Maka frowned, unable to properly think of a counterargument to Pierre's logic. She wanted to say all powers and warriors had their place and were important to a team of adventurers but struggled to find the right phrasing, worrying it would come out crass.
She had noticed this often about Pierre since that night when he had broken down in her arms: he was certainly more open with her now about his past and feelings, which she felt was a good thing - But that openness brought with it a great deal of sour memories and sorrowful thoughts, things Pierre had kept to himself for a long time, expressing his feelings only cryptically through his writing.
'I shall have to work on this deep-held sadness before Valentine's Day gets here' - Maka lamented internally, but even as she did, Pierre had started off on more reminiscing.
"Don't get me wrong, I don't begrudge her - That's just the way of the world. You can be someone important, maybe a famous hero who slays a great monster - One who gets remembered for generations to come but eventually even that will fade. Ha! You can hardly expect the world to remember everyone who ever lived, now can you?
No only a select few get remembered forever, like Aardig."
"If anything, my biggest regret is probably being made to leave her behind... I know it sounds arrogant - I mean, look up at the sun. Can you relate to the sun? Empathise with it: ever hope to burn a fraction as brightly as it does?

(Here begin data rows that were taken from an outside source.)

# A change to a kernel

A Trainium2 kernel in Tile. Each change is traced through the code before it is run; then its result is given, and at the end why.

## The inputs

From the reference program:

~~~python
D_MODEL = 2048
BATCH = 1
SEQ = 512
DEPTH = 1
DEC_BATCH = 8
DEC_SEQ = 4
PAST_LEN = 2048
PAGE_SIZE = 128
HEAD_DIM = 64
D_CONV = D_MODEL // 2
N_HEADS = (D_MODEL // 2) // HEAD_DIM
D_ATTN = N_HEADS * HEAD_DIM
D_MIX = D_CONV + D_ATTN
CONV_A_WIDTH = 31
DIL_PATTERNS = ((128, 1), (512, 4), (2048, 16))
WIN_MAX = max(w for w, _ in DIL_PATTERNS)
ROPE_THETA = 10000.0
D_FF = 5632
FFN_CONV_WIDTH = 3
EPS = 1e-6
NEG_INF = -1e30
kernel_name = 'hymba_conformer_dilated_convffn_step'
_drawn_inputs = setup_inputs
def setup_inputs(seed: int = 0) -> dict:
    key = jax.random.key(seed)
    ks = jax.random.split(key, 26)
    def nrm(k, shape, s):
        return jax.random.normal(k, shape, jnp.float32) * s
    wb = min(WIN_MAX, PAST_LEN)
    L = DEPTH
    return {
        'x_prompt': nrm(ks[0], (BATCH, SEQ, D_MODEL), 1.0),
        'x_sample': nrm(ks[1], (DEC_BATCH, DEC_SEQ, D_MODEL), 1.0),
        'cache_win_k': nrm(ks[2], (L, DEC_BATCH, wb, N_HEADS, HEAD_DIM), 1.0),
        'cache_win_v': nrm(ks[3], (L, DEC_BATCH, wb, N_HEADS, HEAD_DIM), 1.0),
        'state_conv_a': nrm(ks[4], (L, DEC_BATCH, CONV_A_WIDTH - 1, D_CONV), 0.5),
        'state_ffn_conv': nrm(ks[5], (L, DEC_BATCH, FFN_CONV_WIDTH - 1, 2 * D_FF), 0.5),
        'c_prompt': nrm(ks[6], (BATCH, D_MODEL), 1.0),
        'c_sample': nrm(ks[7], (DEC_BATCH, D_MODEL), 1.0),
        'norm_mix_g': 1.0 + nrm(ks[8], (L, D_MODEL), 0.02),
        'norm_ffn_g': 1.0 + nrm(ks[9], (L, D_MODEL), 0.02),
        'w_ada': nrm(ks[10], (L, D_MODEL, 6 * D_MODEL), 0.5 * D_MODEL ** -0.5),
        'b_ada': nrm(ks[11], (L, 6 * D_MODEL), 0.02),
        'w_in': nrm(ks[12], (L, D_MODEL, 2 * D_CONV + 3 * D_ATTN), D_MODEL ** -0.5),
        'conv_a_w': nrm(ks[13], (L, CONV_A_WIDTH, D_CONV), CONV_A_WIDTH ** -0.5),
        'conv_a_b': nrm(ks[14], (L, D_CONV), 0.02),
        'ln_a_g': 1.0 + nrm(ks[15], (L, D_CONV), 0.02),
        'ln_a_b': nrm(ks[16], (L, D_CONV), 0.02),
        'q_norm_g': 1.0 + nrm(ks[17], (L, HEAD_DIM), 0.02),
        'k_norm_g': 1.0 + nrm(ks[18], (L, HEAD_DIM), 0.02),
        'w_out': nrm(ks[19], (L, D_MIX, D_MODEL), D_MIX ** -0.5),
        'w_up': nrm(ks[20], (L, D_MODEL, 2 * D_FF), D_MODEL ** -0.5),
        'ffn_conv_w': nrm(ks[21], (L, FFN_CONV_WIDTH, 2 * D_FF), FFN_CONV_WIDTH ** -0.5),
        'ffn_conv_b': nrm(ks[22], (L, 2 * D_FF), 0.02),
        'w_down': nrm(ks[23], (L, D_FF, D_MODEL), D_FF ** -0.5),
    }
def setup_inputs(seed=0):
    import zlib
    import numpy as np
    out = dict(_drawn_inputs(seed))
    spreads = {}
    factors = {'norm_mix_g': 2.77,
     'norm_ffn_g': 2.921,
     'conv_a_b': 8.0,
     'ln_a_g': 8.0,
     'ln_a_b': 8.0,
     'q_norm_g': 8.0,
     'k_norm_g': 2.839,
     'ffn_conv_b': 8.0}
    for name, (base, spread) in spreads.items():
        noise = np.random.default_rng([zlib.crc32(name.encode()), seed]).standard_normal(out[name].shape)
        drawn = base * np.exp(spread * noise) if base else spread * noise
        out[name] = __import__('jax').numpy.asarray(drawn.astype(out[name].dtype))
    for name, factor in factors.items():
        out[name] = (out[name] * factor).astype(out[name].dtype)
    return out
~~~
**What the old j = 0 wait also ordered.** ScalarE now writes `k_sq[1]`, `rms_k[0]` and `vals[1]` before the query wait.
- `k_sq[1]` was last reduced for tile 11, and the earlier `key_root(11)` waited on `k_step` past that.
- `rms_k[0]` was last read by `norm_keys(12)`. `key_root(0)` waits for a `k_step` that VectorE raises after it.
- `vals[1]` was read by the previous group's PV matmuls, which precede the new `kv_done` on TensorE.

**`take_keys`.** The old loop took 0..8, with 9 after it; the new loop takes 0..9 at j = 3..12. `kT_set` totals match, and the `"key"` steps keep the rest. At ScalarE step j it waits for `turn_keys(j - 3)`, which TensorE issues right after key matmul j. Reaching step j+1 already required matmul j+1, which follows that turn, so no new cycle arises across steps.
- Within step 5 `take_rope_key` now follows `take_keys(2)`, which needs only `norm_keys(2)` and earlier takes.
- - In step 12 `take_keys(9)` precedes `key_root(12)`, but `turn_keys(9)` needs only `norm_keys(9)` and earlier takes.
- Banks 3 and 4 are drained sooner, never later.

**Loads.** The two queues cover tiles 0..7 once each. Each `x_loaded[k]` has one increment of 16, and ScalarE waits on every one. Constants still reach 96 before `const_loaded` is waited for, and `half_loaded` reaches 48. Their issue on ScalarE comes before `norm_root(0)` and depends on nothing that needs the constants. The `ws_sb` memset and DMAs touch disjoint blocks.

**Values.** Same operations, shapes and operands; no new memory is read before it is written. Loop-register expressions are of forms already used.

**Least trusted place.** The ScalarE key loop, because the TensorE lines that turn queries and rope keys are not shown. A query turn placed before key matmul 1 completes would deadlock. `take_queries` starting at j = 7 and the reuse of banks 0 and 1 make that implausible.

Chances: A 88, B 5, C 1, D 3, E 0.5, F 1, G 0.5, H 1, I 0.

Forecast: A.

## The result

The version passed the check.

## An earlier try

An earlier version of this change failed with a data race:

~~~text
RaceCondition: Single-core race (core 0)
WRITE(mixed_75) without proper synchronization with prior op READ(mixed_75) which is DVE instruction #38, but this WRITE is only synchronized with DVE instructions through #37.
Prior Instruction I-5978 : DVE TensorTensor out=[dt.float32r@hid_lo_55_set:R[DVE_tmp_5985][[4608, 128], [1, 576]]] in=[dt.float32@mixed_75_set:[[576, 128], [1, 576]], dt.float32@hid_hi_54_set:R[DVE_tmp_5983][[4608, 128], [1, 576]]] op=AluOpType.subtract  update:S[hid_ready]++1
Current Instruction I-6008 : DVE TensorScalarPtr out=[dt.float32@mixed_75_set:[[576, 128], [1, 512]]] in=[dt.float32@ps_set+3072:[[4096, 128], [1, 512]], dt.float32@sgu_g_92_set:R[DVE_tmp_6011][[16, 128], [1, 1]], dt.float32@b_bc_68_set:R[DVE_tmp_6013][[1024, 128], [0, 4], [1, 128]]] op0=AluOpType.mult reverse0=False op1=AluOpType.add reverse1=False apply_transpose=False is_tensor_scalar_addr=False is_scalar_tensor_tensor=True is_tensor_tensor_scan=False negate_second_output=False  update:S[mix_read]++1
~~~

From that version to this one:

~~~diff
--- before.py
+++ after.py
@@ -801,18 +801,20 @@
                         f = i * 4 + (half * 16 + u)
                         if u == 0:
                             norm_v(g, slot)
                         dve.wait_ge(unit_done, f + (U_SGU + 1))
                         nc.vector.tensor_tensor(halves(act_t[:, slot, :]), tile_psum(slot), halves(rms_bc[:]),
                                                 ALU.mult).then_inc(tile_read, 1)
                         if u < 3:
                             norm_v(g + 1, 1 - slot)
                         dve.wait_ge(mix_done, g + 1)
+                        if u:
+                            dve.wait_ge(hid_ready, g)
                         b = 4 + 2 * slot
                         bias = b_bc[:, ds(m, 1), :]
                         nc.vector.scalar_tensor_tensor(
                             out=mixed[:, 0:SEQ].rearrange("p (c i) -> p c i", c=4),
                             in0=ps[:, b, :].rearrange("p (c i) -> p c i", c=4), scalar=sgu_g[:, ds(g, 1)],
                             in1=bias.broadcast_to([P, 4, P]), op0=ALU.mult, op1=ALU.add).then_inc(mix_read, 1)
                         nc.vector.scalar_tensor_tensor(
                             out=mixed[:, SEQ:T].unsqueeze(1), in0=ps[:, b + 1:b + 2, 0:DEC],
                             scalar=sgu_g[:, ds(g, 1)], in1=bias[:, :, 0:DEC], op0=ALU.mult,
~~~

Of course not, but a part of me was content back then to at least be there to catch Aardig when she used her powers too much. That I could at least make sure she never got caught out in the rain. Silly, really I know, the sun doesn't need a passing meteor's kindness, and yet she always seemed so lonely to me..."
Maka watched with a deep sadness of her own as Pierre continued to vent. He sat staring up at the clouds - His hand laid flat against the bench's surface. She slowly reached her hand out to his, suddenly filled with a deep-seated urge to join with him.
"But you were important. You were the reason I wasn't lonely. The most important perso--"
Pierre hopped up from the bench with a start, clearly not having heard what Maka had been mumbling under her breath and inadvertently missing her hand reaching for his, "Enough of this depressing talk, it makes me sound like some old man on his deathbed!" He proclaimed, stretching his stiff shoulders, "I fancy chips, oh and a battered sausage, eh - Healthy eating be damned?! What about you Maka?"
Maka sighed and daintily pushed herself out of the seat before offering a wolfish smile, "Sure, but you’re paying. Take it as punishment for that missed opportunity at happiness just now."
"I always pay! And what missed opportunity?"
"Hmph, if you miss what's right in front of your eyes, you have no one to blame but yourself," she jeered gleefully, smirking as she skipped ahead of Pierre. Her white head of hair blowing gently in the cold February breeze. Pierre smiled as he followed after her. The cost of a meal was indeed a small one to pay for this type of happiness, even if he didn't wholly understand Maka's meaning.